• _RECORDS FOR THE TASK_:
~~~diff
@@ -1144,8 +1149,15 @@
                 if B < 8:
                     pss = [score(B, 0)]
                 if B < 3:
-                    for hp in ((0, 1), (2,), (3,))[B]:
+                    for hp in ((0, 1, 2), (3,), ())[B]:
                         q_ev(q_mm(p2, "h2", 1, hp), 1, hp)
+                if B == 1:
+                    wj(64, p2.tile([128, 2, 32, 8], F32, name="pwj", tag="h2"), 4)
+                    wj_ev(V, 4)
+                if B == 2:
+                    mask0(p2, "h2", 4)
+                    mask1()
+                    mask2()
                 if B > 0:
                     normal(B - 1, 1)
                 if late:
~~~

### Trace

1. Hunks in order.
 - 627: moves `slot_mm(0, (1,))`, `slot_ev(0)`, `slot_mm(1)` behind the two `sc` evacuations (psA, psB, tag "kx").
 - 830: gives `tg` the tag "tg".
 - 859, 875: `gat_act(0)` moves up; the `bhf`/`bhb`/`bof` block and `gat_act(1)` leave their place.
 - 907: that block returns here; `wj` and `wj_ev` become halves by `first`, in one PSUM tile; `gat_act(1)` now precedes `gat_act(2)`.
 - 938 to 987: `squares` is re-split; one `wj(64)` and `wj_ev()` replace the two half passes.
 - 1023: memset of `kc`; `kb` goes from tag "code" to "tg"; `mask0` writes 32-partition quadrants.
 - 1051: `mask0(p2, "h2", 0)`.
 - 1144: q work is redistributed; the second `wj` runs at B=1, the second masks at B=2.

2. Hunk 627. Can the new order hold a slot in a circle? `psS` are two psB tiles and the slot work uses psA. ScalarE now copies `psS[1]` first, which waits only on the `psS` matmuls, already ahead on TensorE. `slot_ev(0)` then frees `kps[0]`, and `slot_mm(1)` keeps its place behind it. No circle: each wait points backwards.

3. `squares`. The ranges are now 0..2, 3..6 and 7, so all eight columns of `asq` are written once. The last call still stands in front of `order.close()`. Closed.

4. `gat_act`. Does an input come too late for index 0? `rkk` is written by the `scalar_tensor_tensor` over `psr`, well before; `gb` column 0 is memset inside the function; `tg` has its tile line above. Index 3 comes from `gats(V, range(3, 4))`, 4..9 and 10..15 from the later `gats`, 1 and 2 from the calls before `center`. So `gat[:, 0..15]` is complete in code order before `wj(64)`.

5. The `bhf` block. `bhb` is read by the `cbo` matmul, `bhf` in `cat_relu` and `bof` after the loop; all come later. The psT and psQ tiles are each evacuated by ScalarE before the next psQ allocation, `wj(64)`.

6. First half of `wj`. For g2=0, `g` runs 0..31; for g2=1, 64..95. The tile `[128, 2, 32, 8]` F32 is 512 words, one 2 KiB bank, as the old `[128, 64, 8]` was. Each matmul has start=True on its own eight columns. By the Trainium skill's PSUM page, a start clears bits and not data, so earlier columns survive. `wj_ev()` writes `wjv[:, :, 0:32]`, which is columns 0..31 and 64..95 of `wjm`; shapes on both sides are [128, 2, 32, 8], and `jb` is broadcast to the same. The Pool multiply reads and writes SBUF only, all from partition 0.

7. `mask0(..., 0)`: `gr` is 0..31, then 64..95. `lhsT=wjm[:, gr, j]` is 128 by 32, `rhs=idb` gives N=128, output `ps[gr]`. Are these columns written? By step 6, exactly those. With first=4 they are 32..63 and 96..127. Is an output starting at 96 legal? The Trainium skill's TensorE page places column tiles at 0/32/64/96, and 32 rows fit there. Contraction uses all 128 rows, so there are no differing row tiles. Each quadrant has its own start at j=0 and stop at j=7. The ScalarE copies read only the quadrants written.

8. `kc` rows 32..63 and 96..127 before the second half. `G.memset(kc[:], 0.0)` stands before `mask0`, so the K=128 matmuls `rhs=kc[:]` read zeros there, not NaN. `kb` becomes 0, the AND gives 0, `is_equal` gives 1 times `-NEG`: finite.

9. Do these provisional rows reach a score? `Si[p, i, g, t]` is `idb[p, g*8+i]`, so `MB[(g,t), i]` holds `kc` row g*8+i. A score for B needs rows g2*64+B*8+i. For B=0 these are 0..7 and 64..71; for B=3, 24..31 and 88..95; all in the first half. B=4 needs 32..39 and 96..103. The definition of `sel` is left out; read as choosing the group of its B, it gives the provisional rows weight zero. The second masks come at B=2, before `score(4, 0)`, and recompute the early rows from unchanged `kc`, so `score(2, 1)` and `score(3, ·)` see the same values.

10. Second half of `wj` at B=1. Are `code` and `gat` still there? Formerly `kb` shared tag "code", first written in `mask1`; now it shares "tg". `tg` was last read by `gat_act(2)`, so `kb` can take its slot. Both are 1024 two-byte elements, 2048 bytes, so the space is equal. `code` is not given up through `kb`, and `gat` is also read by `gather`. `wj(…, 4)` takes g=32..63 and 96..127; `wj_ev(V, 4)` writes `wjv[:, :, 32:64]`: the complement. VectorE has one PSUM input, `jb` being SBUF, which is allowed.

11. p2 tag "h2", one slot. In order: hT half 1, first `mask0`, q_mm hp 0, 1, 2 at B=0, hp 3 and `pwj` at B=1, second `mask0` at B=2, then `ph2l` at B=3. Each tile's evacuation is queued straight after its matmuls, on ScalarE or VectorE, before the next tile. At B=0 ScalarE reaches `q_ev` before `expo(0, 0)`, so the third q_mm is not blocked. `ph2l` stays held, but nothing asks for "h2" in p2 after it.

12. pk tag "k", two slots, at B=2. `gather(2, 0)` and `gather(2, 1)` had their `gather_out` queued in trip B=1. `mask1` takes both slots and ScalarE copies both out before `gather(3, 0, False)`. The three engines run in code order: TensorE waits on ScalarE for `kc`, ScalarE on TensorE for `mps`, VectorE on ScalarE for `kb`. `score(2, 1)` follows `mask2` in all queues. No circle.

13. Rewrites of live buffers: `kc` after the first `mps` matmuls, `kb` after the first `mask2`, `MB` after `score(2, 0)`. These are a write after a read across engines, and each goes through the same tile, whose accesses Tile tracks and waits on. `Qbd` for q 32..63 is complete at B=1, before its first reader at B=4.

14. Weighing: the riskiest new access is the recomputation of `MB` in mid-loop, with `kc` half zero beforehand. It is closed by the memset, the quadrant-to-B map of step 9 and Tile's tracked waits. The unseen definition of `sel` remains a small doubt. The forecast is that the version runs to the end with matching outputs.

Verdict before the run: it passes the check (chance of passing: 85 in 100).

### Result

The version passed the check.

• _WHAT YOU SHOULD DO_:
Return, unchanged, the run of lines above that opens with the line containing "p2 after it." and closes with the line containing "13. Rewrites of". Include both.

• _TASK ANSWER_:
11. p2 tag "h2", one slot. In order: hT half 1, first `mask0`, q_mm hp 0, 1, 2 at B=0, hp 3 and `pwj` at B=1, second `mask0` at B=2, then `ph2l` at B=3. Each tile's evacuation is queued straight after its matmuls, on ScalarE or VectorE, before the next tile. At B=0 ScalarE reaches `q_ev` before `expo(0, 0)`, so the third q_mm is not blocked. `ph2l` stays held, but nothing asks for "h2" in p2 after it.

12. pk tag "k", two slots, at B=2. `gather(2, 0)` and `gather(2, 1)` had their `gather_out` queued in trip B=1. `mask1` takes both slots and ScalarE copies both out before `gather(3, 0, False)`. The three engines run in code order: TensorE waits on ScalarE for `kc`, ScalarE on TensorE for `mps`, VectorE on ScalarE for `kb`. `score(2, 1)` follows `mask2` in all queues. No circle.

13. Rewrites of live buffers: `kc` after the first `mps` matmuls, `kb` after the first `mask2`, `MB` after `score(2, 0)`. These are a write after a read across engines, and each goes through the same tile, whose accesses Tile tracks and waits on. `Qbd` for q 32..63 is complete at B=1, before its first reader at B=4.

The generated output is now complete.